Route information
- Length: 178 km (111 mi)

Major junctions
- From: R 26 at Tiraspol
- M 5 near Tiraspol; M 1 at Dubăsari; R 13 at Rîbnița; R 19 at Sănătăuca;
- To: T0225 near Hristovaia;

Location
- Country: Moldova
- Districts: Transnistria, Dubăsari
- Major cities: Tiraspol, Dubăsari, Rîbnița

Highway system
- Roads in Moldova;

= M4 highway (Moldova) =

Road in Moldova

The M4 highway (Drumul național M4) is a road in Transnistria, Moldova. It runs from the south to the north, being 178 km long, and links the Transnistrian capital of Tiraspol with Rîbnița via Dubăsari, reaching the border with Ukraine at Hristovaia, where it merges with the Ukrainian local road T0225. Running along the left bank of the Dniester for most of its length, it is the only road with magistral road status that does not start nor pass through the Moldovan capital of Chișinău.

==Route description==
It begins in the Tiraspol city centre, branching off the republican road R26. Heading north, it reaches the junction with the M5 highway, which runs between the border with Ukraine (east, towards the port city of Odesa) and Chișinău in the west. The road then crosses around the area of Grigoriopol before reaching the M1 highway south of the city of Dubăsari.
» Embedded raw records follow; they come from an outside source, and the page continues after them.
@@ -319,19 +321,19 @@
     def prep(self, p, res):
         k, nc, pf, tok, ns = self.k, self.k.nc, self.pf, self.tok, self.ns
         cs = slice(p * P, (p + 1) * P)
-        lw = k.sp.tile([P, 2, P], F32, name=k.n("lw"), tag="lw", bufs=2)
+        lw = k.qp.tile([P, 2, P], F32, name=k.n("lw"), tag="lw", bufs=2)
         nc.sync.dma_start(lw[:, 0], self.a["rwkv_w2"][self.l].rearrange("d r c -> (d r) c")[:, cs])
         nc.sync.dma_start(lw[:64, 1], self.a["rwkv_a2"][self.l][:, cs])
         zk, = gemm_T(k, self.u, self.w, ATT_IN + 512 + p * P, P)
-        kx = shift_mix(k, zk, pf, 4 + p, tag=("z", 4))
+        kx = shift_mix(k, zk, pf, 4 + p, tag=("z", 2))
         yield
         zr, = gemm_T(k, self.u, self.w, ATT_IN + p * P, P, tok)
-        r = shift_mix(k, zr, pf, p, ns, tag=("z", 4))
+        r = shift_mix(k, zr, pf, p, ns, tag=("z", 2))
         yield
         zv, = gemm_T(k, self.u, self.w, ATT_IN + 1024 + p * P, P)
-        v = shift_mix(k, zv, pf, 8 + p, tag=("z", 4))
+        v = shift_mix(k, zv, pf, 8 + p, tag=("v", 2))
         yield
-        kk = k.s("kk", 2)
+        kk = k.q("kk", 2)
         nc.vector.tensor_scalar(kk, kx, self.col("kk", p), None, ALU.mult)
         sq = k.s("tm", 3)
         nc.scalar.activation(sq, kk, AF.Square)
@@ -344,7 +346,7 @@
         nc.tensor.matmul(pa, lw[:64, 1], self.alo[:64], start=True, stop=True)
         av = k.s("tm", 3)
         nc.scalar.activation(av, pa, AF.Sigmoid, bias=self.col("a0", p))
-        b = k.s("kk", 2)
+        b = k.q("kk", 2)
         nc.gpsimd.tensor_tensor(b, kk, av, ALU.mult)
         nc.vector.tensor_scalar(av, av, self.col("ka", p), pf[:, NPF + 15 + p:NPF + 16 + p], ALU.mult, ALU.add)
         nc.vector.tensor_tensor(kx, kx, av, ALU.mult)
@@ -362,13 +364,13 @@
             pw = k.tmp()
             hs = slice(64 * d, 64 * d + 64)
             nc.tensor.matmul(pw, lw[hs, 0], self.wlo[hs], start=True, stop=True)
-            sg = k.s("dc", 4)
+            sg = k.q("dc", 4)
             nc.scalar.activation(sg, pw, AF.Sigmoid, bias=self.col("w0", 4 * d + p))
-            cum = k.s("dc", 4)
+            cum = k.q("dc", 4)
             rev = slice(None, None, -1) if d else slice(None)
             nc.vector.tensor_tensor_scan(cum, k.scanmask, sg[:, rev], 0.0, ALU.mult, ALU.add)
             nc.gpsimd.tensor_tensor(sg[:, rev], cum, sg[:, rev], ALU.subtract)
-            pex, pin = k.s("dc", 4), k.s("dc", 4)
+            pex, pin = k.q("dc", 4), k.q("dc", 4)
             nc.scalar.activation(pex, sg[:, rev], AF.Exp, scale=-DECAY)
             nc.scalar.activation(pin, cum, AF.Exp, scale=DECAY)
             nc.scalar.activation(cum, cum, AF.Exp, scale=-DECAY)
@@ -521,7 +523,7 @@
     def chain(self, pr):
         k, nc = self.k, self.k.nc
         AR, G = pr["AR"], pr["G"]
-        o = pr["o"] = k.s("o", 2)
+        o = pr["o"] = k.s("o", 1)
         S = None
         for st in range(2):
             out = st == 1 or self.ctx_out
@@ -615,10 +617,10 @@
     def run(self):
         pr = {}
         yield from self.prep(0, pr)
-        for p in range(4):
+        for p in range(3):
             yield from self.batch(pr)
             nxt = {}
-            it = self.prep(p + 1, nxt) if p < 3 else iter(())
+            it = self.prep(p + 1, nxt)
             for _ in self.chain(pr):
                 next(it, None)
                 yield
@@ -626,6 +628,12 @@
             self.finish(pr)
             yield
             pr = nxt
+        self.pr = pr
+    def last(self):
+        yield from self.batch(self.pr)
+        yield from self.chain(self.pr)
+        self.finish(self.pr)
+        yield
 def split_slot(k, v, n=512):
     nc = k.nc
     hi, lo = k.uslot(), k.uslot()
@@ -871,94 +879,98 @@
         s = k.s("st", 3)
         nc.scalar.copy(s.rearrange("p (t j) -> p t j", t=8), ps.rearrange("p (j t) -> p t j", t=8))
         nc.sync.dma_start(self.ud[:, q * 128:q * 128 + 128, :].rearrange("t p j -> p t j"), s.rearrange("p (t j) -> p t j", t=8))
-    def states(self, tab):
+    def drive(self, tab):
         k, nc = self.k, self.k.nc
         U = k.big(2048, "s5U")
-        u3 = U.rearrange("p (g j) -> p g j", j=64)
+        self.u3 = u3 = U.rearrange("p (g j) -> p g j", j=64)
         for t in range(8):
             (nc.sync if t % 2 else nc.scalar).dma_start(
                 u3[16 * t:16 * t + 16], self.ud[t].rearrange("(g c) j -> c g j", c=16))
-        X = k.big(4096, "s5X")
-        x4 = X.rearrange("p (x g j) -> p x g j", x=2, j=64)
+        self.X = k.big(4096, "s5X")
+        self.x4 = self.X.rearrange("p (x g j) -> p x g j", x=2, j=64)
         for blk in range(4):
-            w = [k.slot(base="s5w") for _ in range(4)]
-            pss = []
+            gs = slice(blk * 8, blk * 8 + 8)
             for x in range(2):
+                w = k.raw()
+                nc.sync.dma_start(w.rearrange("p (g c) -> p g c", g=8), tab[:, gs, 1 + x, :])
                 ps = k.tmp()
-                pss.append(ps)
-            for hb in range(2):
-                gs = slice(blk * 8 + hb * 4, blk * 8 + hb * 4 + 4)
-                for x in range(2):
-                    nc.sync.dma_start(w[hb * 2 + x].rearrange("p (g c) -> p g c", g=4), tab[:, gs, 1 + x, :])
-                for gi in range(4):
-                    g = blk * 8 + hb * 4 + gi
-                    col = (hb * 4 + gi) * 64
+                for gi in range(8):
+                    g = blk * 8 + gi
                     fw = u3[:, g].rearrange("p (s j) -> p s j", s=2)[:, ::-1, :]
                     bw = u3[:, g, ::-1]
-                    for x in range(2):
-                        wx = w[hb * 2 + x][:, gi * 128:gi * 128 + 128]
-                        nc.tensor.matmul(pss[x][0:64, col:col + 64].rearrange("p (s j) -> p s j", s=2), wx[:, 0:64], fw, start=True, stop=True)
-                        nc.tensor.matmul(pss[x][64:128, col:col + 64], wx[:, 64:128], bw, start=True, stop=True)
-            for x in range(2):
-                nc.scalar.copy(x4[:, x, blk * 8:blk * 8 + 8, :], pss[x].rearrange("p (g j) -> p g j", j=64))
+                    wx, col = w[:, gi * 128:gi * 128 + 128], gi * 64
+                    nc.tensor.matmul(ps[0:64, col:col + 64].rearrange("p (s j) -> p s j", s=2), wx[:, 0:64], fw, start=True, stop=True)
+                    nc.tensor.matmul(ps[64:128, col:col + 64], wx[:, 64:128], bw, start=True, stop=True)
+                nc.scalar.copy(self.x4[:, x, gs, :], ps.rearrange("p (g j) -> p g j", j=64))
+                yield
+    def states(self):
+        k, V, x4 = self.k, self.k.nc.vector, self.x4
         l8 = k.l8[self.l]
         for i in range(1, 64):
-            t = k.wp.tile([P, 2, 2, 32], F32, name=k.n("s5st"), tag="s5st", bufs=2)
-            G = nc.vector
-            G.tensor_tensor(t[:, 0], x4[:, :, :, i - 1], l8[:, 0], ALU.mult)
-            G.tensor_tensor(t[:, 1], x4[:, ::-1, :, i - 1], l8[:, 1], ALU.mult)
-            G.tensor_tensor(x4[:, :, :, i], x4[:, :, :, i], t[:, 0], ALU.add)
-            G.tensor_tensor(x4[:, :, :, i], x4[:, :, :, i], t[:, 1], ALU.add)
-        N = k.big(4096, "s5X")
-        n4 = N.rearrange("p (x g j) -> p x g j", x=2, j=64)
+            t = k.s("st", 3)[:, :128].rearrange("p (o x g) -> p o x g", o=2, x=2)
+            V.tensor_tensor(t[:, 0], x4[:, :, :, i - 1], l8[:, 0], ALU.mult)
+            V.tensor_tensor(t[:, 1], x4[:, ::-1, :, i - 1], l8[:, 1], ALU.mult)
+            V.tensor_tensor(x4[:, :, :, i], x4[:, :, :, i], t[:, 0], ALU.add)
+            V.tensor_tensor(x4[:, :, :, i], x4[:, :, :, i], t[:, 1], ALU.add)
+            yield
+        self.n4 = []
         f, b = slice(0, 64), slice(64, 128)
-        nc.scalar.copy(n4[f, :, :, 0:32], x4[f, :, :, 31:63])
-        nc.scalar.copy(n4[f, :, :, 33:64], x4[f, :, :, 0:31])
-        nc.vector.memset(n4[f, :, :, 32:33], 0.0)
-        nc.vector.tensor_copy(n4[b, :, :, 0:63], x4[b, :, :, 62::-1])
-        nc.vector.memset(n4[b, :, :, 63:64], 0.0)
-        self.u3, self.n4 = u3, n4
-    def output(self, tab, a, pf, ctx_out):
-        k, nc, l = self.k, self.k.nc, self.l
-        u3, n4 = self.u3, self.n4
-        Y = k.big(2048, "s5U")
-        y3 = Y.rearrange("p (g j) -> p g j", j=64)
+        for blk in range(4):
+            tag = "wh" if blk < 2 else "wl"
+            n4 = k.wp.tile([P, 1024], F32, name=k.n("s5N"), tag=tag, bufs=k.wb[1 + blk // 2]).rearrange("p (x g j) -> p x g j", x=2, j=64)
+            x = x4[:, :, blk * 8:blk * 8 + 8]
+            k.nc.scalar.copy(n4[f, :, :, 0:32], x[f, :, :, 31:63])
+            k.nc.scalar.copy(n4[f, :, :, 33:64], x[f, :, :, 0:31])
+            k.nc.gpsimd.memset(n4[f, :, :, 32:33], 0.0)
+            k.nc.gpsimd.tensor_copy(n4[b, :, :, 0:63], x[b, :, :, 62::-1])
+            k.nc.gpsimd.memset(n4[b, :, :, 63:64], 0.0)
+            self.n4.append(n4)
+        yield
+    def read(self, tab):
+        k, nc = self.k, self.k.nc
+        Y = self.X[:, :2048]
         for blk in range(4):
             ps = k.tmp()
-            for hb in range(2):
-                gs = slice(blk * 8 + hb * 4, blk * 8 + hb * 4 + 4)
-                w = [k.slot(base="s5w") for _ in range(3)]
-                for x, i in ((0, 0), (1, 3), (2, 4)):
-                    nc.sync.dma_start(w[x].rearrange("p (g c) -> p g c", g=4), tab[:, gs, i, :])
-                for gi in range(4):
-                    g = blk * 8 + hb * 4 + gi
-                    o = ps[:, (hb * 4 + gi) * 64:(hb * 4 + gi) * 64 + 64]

The road continues to head north to Sănătăuca, where it stops following the Dniester, via Rîbnița, where it reaches republican road R13, towards Bălți. The road then reaches the border with Ukraine at Hristovaia, continuing as T0225 on the Ukrainian side.

The road is controlled in its entirety by the government of the unrecognized state of Transnistria, as the road primarily crosses through Transnistrian territory. However, near the city of Dubăsari, it crosses the de facto border between Moldova (Dubăsari District) and Transnistria on several occasions.